Interessant ist in diesem Zusammenhang, wie sehr sich die Argumentation verschoben hat. Vor fünf Jahren war der Haupttreiber der Wunsch, Daten nicht in US-Rechenzentren zu halten. Heute geht es stärker um Souveränität im weiteren Sinne: Wer kann Updates einspielen, wer kann Funktionen abschalten, wer entscheidet über das Geschäftsmodell? Die Enshittification-Debatte, die inzwischen auch die Bürosoftware erreicht hat, ist ein Ausdruck davon. Open-Source-Plattformen sind keine Garantie gegen schlechte Entscheidungen, aber sie sind eine Versicherung gegen die Unmöglichkeit, sie zu korrigieren.

KI, Föderation und die nächsten Baustellen

Wer heute über Collaboration-Plattformen schreibt, kommt an einem Thema nicht vorbei: der künstlichen Intelligenz. Nextcloud hat früh eine Strategie formuliert, die auf lokale oder selbst gehostete Modelle setzt, statt Anfragen an externe Anbieter weiterzuleiten. Der Assistant lässt sich an Ollama, LocalAI oder vergleichbare Endpunkte anbinden. Sinnvoll ist das vor allem dort, wo Inhalte das Haus nicht verlassen dürfen. Der Preis ist, dass man sich die Modelle selbst um die Ohren schlägt – Hardware, Wartung, Aktualisierungen. Ein mitlaufender Inferenzserver ist kein Selbstläufer.
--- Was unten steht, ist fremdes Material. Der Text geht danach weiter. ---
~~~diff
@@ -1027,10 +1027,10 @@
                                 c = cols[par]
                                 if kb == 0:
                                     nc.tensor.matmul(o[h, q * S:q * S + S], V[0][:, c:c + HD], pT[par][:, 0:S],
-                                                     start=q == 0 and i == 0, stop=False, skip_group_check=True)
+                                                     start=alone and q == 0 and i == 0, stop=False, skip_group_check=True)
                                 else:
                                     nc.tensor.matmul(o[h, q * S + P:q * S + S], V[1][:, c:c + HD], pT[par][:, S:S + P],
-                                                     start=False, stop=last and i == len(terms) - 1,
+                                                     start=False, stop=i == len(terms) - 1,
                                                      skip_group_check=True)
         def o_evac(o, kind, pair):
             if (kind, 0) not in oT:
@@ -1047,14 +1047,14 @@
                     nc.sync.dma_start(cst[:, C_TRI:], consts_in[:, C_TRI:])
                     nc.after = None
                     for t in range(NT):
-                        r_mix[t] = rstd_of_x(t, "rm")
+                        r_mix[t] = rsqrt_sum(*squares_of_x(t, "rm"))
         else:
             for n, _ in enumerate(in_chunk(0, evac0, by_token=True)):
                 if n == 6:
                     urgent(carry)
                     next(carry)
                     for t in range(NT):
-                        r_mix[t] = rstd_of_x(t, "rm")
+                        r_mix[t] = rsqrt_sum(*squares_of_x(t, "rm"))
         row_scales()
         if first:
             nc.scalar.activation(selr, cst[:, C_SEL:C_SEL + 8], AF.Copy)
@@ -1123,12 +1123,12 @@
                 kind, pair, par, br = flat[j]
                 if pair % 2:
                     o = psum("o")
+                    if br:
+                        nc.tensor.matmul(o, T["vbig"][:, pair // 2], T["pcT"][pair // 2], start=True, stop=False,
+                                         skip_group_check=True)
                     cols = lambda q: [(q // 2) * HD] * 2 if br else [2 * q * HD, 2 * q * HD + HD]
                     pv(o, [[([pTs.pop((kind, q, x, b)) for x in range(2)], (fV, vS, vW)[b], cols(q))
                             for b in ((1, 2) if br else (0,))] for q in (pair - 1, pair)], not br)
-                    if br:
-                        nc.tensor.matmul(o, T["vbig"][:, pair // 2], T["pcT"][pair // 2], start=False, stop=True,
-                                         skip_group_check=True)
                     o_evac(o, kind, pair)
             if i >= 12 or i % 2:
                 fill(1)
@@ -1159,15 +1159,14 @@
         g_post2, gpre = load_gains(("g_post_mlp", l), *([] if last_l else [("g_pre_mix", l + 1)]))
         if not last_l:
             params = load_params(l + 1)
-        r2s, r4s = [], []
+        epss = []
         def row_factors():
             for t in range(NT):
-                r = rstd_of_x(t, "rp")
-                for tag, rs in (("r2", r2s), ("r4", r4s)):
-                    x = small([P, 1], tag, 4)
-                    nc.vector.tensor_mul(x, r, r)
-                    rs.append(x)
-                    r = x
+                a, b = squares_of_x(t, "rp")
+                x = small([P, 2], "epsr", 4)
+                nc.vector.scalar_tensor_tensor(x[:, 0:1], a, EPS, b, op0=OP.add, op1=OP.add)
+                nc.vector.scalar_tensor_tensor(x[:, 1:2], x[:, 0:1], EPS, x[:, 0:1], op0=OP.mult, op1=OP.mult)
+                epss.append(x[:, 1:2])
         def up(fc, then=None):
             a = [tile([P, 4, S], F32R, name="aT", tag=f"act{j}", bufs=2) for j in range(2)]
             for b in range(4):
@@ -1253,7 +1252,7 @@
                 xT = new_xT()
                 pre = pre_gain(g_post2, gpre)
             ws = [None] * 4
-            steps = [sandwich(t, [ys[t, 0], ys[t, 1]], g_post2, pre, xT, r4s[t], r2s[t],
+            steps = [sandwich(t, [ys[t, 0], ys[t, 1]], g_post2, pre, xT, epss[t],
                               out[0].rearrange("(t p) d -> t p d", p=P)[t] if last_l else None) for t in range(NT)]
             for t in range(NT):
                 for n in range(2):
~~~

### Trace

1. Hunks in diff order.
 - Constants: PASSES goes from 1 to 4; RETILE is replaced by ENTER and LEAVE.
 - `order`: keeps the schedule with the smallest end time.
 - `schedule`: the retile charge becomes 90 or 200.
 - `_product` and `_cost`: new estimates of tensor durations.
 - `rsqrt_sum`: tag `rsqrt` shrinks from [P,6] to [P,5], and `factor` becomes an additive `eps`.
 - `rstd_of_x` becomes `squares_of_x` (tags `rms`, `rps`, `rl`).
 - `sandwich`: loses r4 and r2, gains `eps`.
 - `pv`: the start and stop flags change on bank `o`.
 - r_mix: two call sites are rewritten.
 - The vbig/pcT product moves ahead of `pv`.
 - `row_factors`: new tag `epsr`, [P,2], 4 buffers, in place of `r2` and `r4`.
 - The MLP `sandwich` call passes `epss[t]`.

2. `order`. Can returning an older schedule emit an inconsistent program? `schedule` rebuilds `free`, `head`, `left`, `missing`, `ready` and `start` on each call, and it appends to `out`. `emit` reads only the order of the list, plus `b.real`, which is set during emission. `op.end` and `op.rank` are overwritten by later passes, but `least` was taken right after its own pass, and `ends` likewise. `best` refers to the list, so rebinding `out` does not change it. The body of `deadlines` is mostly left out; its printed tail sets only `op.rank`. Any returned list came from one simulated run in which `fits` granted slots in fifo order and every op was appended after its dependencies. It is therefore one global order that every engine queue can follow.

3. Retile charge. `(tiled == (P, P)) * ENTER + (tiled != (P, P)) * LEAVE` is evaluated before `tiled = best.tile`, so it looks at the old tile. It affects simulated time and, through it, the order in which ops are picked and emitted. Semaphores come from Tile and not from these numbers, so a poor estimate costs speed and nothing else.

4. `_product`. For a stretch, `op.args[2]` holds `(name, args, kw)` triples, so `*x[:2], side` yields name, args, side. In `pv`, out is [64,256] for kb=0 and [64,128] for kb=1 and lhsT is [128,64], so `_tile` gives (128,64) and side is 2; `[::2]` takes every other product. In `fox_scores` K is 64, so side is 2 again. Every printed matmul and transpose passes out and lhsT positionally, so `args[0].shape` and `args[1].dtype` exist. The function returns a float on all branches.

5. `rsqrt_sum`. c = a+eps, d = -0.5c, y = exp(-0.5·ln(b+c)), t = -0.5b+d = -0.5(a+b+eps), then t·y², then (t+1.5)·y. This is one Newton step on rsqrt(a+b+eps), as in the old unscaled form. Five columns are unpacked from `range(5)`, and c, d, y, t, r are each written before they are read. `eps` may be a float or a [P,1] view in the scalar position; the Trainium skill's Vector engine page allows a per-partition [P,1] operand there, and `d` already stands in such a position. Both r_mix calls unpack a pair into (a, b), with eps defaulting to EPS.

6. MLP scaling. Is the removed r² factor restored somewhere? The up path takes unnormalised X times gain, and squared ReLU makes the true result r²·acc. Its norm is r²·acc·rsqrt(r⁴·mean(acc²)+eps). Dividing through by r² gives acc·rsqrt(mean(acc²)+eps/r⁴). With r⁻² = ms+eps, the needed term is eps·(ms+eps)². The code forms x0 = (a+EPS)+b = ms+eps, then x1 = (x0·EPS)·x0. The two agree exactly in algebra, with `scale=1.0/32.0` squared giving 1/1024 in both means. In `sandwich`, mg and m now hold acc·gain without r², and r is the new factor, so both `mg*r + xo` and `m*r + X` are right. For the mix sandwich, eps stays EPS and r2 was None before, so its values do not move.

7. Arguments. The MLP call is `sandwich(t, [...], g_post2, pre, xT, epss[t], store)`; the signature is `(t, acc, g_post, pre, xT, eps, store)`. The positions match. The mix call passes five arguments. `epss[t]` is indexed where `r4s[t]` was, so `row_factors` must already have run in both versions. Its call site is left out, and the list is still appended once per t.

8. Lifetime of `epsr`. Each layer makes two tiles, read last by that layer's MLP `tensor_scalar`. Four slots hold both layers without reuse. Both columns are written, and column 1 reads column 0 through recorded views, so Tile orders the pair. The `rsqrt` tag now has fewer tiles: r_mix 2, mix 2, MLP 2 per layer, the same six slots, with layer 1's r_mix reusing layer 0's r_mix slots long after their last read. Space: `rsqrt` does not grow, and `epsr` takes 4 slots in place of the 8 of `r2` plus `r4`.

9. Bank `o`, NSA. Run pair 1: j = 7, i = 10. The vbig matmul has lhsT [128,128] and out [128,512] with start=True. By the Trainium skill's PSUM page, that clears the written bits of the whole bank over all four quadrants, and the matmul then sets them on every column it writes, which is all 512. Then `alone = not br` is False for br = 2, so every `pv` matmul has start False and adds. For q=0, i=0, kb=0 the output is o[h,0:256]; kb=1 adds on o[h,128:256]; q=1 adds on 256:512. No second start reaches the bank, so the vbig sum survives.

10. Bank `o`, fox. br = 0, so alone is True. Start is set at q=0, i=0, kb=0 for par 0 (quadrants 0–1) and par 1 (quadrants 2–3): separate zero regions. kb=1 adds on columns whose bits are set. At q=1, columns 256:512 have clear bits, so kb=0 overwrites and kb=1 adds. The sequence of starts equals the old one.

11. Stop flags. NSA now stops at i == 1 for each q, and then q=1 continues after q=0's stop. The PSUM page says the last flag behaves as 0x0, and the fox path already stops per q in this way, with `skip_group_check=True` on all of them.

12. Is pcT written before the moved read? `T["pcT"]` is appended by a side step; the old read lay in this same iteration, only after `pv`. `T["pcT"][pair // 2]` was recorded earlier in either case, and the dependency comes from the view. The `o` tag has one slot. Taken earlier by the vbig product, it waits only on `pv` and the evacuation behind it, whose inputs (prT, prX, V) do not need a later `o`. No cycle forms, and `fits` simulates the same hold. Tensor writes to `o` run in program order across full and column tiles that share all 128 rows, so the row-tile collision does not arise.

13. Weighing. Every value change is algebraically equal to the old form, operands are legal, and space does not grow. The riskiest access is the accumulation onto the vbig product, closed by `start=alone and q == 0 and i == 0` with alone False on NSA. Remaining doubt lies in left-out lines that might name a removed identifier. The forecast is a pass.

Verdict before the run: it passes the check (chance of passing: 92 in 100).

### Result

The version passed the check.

Spannend ist auch die Föderation. Nextcloud unterstützt das Open Cloud Mesh, mit dem sich Instanzen unterschiedlicher Organisationen gegenseitig Dateien und Kalender freigeben können, ohne dass eine zentrale Stelle dazwischensteht. In der Praxis ist das bislang eine Nischenfunktion, technisch aber eine der interessantesten Eigenschaften des Systems, weil sie ein Gegenmodell zum Plattformkapitalismus beschreibt – mehrere kleine Instanzen, die miteinander reden, statt einer zentralen Wolke.

Offen bleiben die bekannten Baustellen. Die PHP-Basis ist für manche Anwendungsfälle ein Limit, das sich nicht wegdiskutieren lässt. Die Performance bei sehr großen Installationen mit Millionen von Dateien erfordert Erfahrung und gelegentlich Handarbeit an der Datenbank. Und die Update-Disziplin, die das System verlangt, ist in kleinen IT-Abteilungen nicht immer leicht durchzuhalten.

Fazit

Nextcloud und Collabora Online sind zusammen eine der überzeugendsten Antworten auf die Frage, wie man Dokumente, Dateien und Kommunikation selbst betreiben kann, ohne auf Komfort zu verzichten. Die Kombination ist ausgereift, sie ist in Behörden und Unternehmen angekommen, und sie funktioniert auch jenseits von Pilotprojekten. Aber sie verlangt etwas zurück: Aufmerksamkeit, Betriebsdisziplin und die Bereitschaft, sich mit der eigenen Architektur auseinanderzusetzen. Wer diese Bereitschaft mitbringt, bekommt eine Plattform, die sich über Jahre weiterentwickeln lässt, ohne dass ein Anbieter einem die Regeln ändert. Wer sie nicht mitbringt, sollte besser zu einer verwalteten Lösung greifen – oder gleich bei einem der großen Anbieter bleiben, zumindest ehrlicherweise. Denn eine schlecht betriebene selbstgehostete Cloud ist am Ende nichts anderes als eine langsamere Variante der Cloud, die man eigentlich verlassen wollte.